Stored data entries
+===+

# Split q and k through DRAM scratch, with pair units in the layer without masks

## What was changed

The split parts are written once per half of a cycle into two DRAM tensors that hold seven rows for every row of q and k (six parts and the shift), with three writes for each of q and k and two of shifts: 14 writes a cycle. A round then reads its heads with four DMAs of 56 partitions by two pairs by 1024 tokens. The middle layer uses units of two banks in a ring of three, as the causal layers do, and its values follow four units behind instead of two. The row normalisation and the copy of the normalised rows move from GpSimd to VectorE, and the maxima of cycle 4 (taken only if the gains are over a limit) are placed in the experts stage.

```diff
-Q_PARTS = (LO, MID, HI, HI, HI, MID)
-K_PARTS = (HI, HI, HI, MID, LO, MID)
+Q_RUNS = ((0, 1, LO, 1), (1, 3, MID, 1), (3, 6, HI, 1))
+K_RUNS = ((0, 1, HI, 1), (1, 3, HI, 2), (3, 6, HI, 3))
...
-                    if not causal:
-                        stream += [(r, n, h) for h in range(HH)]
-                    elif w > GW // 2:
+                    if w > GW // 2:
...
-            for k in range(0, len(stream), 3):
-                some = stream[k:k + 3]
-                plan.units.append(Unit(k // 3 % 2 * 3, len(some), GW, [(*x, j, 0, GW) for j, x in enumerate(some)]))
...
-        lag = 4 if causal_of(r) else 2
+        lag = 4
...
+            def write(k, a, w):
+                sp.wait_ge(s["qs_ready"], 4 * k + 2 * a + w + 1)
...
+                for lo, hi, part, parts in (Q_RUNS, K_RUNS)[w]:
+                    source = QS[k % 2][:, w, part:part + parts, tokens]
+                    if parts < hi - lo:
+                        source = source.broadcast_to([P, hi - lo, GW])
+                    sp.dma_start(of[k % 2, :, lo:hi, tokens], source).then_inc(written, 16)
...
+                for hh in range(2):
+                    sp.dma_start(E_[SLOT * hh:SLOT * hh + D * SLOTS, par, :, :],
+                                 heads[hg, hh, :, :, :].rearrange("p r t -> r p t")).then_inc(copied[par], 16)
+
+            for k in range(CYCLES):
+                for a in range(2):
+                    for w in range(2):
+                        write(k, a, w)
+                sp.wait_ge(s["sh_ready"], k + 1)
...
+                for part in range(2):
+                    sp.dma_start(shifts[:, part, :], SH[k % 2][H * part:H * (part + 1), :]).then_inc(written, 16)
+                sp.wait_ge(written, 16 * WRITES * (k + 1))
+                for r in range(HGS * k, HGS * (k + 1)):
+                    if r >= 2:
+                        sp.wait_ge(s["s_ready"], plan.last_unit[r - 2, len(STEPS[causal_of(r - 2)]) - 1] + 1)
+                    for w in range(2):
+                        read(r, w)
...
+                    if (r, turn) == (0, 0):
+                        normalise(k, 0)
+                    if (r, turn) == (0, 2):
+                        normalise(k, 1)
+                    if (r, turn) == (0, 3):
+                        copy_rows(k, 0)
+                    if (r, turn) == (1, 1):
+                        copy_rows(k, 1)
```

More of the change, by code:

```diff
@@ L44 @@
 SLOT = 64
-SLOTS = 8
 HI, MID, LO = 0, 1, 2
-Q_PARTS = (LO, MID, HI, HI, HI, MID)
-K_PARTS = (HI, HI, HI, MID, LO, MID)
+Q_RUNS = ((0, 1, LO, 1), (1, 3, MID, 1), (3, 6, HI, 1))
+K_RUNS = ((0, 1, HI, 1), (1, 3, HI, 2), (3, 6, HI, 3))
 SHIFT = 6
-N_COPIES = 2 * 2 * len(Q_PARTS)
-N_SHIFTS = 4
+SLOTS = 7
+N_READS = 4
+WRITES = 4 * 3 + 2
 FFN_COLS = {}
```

+===+

## YOUR GOAL
For the records above, restate every line word for word.

## ANSWER AREA
# Split q and k through DRAM scratch, with pair units in the layer without masks

## What was changed

The split parts are written once per half of a cycle into two DRAM tensors that hold seven rows for every row of q and k (six parts and the shift), with three writes for each of q and k and two of shifts: 14 writes a cycle. A round then reads its heads with four DMAs of 56 partitions by two pairs by 1024 tokens. The middle layer uses units of two banks in a ring of three, as the causal layers do, and its values follow four units behind instead of two. The row normalisation and the copy of the normalised rows move from GpSimd to VectorE, and the maxima of cycle 4 (taken only if the gains are over a limit) are placed in the experts stage.

```diff
-Q_PARTS = (LO, MID, HI, HI, HI, MID)
-K_PARTS = (HI, HI, HI, MID, LO, MID)
+Q_RUNS = ((0, 1, LO, 1), (1, 3, MID, 1), (3, 6, HI, 1))
+K_RUNS = ((0, 1, HI, 1), (1, 3, HI, 2), (3, 6, HI, 3))
...
-                    if not causal:
-                        stream += [(r, n, h) for h in range(HH)]
-                    elif w > GW // 2:
+                    if w > GW // 2:
...
-            for k in range(0, len(stream), 3):
-                some = stream[k:k + 3]
-                plan.units.append(Unit(k // 3 % 2 * 3, len(some), GW, [(*x, j, 0, GW) for j, x in enumerate(some)]))
...
-        lag = 4 if causal_of(r) else 2
+        lag = 4
...
+            def write(k, a, w):
+                sp.wait_ge(s["qs_ready"], 4 * k + 2 * a + w + 1)
...
+                for lo, hi, part, parts in (Q_RUNS, K_RUNS)[w]:
+                    source = QS[k % 2][:, w, part:part + parts, tokens]
+                    if parts < hi - lo:
+                        source = source.broadcast_to([P, hi - lo, GW])
+                    sp.dma_start(of[k % 2, :, lo:hi, tokens], source).then_inc(written, 16)
...
+                for hh in range(2):
+                    sp.dma_start(E_[SLOT * hh:SLOT * hh + D * SLOTS, par, :, :],
+                                 heads[hg, hh, :, :, :].rearrange("p r t -> r p t")).then_inc(copied[par], 16)
+
+            for k in range(CYCLES):
+                for a in range(2):
+                    for w in range(2):
+                        write(k, a, w)
+                sp.wait_ge(s["sh_ready"], k + 1)
...
+                for part in range(2):
+                    sp.dma_start(shifts[:, part, :], SH[k % 2][H * part:H * (part + 1), :]).then_inc(written, 16)
+                sp.wait_ge(written, 16 * WRITES * (k + 1))
+                for r in range(HGS * k, HGS * (k + 1)):
+                    if r >= 2:
+                        sp.wait_ge(s["s_ready"], plan.last_unit[r - 2, len(STEPS[causal_of(r - 2)]) - 1] + 1)
+                    for w in range(2):
+                        read(r, w)
...
+                    if (r, turn) == (0, 0):
+                        normalise(k, 0)
+                    if (r, turn) == (0, 2):
+                        normalise(k, 1)
+                    if (r, turn) == (0, 3):
+                        copy_rows(k, 0)
+                    if (r, turn) == (1, 1):
+                        copy_rows(k, 1)
```

More of the change, by code:

```diff
@@ L44 @@
 SLOT = 64
-SLOTS = 8
 HI, MID, LO = 0, 1, 2
-Q_PARTS = (LO, MID, HI, HI, HI, MID)
-K_PARTS = (HI, HI, HI, MID, LO, MID)
+Q_RUNS = ((0, 1, LO, 1), (1, 3, MID, 1), (3, 6, HI, 1))
+K_RUNS = ((0, 1, HI, 1), (1, 3, HI, 2), (3, 6, HI, 3))
 SHIFT = 6
-N_COPIES = 2 * 2 * len(Q_PARTS)
-N_SHIFTS = 4
+SLOTS = 7
+N_READS = 4
+WRITES = 4 * 3 + 2
 FFN_COLS = {}
```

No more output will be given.